Y ya estamos en el camino. Cada mañana me levanto rodeado de sonrisas, miradas de complicidad y ánimo. Son las 06,00 am y no se oye ni una “queja” sobre la hora, el ruido, o el calor del saco. Comentarios y bromas sí que aparecen, pero todos sabemos que esto no lo cambiaríamos por otro plan de Agosto.
Así empieza y empezará cada día de Agosto para mi y 45 personas más, cuyas caras son las que me encuentro tanto por los pasillos como en el colchón, suelo, guagua, y rincones de donde esté.
Durante el día, aunque con bastante que hacer, se piensa mucho. En mi caso, no paro de hacerlo. Miro a los que desde hace pocos días son mis compañeros de viaje y todos nos hemos acogido de tal manera que parece que nos conociéramos de mucho tiempo. Piensas en cómo se preocupan por ti, en su perfil, en lo que te cuentan, en cómo todos son interesantísimos. Conoces cada día una nueva cosa de ellos, e incluso a una nueva persona y vuelve la mente a trabajar. Sus gestos, su mirada, sus palabras son un mundo desconocido para todos pero poco a poco cada uno se va presentando como es o como quiere ser.
Músicos, artistas, literatos, bailarines, altruistas, cantantes, médicos en potencia, diseñadores gráficos, sentimentales,… Y lo más bonito es que muchos de ellos solo han visto la oportunidad de ser así desde que ha empezado esta aventura.
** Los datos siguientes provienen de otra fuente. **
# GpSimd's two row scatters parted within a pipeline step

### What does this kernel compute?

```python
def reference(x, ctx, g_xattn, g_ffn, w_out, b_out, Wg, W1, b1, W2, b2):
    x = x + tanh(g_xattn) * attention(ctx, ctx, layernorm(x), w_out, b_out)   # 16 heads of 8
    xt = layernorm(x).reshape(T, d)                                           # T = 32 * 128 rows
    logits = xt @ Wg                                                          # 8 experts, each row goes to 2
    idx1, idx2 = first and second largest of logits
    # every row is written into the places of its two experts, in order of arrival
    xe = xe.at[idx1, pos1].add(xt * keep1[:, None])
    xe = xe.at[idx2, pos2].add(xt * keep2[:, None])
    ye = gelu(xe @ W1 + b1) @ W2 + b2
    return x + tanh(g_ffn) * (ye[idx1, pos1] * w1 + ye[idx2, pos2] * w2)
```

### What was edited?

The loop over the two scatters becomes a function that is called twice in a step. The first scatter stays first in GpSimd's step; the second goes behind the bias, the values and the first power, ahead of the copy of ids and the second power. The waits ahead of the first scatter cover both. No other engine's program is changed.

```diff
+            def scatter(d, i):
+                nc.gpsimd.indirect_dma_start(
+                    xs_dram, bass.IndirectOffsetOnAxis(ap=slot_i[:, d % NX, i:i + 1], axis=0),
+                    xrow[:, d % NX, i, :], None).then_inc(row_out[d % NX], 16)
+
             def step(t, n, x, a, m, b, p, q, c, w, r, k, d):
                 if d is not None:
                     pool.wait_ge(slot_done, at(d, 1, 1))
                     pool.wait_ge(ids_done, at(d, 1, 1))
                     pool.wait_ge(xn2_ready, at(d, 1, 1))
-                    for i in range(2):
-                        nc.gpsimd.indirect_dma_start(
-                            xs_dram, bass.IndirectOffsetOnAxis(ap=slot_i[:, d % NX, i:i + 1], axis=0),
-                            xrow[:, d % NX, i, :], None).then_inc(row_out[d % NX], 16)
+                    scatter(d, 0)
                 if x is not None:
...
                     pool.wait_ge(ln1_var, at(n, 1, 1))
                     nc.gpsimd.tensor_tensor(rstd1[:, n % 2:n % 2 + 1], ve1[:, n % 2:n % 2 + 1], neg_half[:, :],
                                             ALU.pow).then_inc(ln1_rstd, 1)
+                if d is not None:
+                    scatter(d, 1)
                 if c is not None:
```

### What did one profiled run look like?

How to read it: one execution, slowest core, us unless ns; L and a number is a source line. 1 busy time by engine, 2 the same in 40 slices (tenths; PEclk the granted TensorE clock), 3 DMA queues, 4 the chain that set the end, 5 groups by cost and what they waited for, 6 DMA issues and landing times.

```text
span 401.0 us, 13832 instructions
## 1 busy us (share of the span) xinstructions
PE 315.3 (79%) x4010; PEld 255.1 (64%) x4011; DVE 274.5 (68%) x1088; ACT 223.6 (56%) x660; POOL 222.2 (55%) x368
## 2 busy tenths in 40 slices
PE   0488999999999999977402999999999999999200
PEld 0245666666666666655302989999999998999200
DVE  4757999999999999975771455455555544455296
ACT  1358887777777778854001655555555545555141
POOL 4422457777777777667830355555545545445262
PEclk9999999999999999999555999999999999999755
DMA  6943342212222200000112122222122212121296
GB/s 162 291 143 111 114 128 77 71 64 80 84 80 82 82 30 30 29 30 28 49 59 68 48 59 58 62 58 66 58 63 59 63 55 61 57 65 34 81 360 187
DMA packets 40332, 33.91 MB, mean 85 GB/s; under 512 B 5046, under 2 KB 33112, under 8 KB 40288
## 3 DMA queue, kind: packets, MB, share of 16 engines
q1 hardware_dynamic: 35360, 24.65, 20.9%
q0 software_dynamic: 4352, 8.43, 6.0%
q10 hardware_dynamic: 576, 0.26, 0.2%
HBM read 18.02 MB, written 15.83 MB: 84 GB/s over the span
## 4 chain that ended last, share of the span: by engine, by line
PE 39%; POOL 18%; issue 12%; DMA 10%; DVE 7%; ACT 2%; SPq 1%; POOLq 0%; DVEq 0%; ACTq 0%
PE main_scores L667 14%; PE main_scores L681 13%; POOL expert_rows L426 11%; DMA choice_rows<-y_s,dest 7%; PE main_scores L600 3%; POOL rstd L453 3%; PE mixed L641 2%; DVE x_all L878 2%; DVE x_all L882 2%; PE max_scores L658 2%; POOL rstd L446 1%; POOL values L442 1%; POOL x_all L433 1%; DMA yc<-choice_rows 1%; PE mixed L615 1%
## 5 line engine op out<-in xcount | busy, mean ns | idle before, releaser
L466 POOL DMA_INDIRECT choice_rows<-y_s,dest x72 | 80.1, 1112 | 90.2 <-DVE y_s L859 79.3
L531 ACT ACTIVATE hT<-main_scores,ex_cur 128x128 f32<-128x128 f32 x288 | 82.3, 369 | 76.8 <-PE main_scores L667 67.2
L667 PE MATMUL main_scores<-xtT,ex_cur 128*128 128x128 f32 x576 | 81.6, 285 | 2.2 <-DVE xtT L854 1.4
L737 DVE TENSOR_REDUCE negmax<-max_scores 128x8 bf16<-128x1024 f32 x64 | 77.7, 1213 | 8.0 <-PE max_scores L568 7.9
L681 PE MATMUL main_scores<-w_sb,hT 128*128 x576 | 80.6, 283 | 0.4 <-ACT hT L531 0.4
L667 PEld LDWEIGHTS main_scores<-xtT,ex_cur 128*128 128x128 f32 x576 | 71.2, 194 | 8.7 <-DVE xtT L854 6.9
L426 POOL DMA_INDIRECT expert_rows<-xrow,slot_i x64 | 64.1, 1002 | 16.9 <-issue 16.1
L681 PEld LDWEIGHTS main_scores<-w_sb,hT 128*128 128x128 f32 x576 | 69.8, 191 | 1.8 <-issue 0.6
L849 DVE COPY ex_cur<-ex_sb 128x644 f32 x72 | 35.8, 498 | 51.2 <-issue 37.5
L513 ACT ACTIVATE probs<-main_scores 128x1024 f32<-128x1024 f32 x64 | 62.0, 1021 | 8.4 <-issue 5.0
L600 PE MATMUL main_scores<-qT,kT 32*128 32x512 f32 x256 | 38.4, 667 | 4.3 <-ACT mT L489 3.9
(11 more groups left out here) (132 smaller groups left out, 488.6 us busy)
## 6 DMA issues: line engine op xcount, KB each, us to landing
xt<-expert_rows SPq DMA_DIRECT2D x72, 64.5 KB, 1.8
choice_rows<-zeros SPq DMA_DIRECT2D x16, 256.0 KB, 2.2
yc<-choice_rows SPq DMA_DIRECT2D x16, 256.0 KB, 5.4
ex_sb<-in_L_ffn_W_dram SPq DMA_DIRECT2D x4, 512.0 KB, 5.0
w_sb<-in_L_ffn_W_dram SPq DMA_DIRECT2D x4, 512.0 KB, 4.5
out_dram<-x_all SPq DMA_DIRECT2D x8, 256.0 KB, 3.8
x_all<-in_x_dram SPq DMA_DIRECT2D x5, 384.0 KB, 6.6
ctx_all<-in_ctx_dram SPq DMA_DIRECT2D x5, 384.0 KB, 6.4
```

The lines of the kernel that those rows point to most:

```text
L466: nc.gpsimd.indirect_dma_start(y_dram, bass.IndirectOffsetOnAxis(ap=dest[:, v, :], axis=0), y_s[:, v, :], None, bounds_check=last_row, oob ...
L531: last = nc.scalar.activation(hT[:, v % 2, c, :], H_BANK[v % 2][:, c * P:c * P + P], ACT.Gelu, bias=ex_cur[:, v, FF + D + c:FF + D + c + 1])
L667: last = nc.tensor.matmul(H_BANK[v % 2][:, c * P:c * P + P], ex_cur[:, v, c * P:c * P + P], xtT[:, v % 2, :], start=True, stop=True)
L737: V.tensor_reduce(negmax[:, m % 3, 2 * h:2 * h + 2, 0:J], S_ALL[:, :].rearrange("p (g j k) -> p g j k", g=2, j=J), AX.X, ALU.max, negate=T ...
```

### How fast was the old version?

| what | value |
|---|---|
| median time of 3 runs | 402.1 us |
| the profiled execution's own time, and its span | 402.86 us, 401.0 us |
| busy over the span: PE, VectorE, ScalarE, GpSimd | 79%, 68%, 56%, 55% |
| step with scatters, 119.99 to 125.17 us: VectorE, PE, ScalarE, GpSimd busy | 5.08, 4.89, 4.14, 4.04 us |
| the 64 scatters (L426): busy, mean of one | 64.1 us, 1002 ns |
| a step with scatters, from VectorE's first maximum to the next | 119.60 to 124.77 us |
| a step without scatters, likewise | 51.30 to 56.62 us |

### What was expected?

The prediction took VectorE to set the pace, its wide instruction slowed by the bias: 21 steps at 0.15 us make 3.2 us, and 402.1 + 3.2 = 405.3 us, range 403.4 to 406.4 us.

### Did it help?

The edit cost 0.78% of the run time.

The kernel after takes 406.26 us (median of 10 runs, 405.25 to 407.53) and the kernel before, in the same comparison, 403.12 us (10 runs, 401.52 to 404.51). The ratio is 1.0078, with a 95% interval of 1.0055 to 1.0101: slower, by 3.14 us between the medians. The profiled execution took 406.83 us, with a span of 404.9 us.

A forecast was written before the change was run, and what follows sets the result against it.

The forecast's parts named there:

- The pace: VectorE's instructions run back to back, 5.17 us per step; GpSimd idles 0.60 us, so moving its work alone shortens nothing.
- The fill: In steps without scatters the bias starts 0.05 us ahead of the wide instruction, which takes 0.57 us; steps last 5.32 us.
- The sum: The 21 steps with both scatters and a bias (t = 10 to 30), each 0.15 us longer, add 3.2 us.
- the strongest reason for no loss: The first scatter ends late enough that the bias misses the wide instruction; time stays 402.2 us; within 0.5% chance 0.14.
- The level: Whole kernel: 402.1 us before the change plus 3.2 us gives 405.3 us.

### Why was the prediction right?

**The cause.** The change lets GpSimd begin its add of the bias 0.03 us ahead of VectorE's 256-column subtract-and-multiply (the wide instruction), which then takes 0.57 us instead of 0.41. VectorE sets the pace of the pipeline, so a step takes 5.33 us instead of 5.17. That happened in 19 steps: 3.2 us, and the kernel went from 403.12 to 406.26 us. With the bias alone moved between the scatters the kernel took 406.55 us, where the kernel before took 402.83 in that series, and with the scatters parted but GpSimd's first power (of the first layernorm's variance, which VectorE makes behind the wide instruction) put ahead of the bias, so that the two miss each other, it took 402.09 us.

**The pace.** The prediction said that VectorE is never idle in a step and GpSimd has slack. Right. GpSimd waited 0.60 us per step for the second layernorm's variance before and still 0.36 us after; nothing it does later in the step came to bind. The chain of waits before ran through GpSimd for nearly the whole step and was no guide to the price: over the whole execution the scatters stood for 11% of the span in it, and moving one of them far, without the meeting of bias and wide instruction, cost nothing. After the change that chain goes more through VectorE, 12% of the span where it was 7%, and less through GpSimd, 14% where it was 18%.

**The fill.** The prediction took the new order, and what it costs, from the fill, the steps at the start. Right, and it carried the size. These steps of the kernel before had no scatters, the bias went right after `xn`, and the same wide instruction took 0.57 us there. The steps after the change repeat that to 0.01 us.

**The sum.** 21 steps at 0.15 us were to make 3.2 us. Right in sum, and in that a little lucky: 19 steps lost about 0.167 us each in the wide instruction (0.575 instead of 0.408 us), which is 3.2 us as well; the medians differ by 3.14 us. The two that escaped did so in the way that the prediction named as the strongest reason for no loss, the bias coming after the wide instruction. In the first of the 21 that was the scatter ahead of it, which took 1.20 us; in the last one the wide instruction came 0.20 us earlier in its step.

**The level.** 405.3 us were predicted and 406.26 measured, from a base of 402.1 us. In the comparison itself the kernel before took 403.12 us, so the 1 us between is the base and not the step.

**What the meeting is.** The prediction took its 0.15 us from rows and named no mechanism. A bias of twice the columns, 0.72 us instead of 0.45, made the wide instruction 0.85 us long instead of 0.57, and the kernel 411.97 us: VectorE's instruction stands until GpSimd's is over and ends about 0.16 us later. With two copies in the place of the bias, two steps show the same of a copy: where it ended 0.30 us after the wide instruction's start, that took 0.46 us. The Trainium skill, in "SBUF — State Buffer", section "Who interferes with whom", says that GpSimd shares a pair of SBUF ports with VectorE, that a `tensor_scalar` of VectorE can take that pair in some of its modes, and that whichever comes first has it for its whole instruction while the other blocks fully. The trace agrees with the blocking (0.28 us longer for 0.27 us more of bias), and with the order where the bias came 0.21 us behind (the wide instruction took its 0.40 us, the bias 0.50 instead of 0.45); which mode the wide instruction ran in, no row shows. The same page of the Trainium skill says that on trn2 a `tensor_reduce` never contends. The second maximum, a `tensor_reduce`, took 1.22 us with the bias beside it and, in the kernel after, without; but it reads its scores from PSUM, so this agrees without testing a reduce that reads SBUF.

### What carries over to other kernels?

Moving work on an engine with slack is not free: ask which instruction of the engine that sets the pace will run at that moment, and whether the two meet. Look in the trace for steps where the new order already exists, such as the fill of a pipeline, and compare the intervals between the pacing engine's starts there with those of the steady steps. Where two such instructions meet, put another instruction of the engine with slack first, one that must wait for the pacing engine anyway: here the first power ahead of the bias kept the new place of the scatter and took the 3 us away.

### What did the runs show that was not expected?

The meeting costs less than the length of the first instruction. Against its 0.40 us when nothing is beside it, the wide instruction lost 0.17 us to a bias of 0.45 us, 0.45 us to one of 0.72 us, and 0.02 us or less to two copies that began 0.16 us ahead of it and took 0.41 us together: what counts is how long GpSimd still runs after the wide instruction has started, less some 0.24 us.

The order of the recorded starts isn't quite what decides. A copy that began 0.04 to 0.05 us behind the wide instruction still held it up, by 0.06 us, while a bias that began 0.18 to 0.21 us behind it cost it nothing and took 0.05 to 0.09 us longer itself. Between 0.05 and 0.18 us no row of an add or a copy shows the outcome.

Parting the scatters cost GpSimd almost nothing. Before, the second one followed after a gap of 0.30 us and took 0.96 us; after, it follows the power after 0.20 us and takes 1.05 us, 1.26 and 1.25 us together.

Hemos compartido reflexiones de las que todos hemos estado de acuerdo que nunca hubiésemos podido compartir en otra situación, lugar o con otra persona.
El que vive rodeado de números también toca un instrumento; el que no ayuda en casa es cocinero; el deportista es poeta; quien solo hablaba ahora canta y, para sorpresa de todos (y la suya propia), no lo hace nada mal. Ejercicios olvidados que vuelven a relucir, o ganas por tener nuevos conocimientos surgen en todos. Por ejemplo, tocar un instrumento, algo que antes admirábamos, se ha convertido en un objetivo de futuro.
Todo tiene cabida en nosotros y nuestra mente, que poco a poco va dando impulso al poder dar rienda suelta a nuestros sentimientos y “saberes ocultos”.
Este tipo de cosas han despertado en mi GANAS. Ganas de poder hacer más, de aprender más, de mover más, de cambiar las cosas.
Cuando uno está acostumbrado a lo que le rodea piensa que eso es lo mejor, lo cómodo, lo que no es necesario mejorar. Pero un día te das cuenta y descubres que siempre quisiste ser algo que no eres, o resurge un recuerdo que una vez guardaste en algún lugar de tu cabeza y aparece ese empujón que te ayuda a hacerlo. Una experiencia así, como RU7a, es el elemento ideal para estimular esos impulsos y tirar para adelante. Darte cuenta de lo joven que eres, de lo que puedes hacer y mejorar, y que TODO depende de ti.
No cabe en mi mente que cualquiera que pase por esta experiencia vuelva a ser igual consigo mismo. Yo espero poder luchar para sentirme lleno cada día y no solo conforme. Por lo menos, ahora tengo las ganas. Es el momento de aprovecharlas y mantenerlas constantes.